Jorge Alejandro Dowling Desmadryl (4 August 1903 – 19 July 1979) was a Chilean politician who served as deputy.

== Biography ==
He was the son of Jorge Dowling Lord and Petronila Desmadryl Montt. He was the maternal great-grandfather of Camila Vallejo Dowling, Minister Secretary-General of Government.

He studied at the University of Concepción, qualifying as a land surveyor around 1925. In 1929, he married Rebeca Santa María Muñoz in Temuco, with whom he had three children.

== Public life ==
He worked primarily in his professional field as a land surveyor and was employed on the permanent staff of the Ministry of Lands and Colonization, a position interrupted only during his term as a member of parliament.

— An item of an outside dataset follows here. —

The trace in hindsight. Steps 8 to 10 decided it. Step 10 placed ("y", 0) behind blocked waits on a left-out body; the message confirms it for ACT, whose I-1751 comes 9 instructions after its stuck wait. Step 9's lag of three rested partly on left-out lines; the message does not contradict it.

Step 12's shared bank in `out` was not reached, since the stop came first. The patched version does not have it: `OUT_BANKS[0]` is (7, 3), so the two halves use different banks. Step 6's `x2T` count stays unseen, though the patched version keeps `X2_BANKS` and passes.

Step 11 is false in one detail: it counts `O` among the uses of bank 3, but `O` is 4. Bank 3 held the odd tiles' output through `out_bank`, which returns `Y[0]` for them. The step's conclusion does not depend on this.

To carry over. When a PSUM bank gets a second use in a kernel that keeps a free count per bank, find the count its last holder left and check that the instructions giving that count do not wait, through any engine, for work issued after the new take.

In parallel, he pursued studies in mathematics and astronomy and conducted research on indigenous ethnic groups and cultures, particularly after leaving the Ministry to work in private practice. He was the author of Religion, shamanism and Mapuche mythology, published in 1971.

He was a member of the Socialist Party and later of the Socialist Workers' Party. He was elected to the Chamber of Deputies of Chile for the Twenty-second Departmental Electoral District of Valdivia, La Unión, Río Bueno and Osorno for the 1937–1941 legislative period. During his term, he served on the Standing Committee on Industries, of which he was president.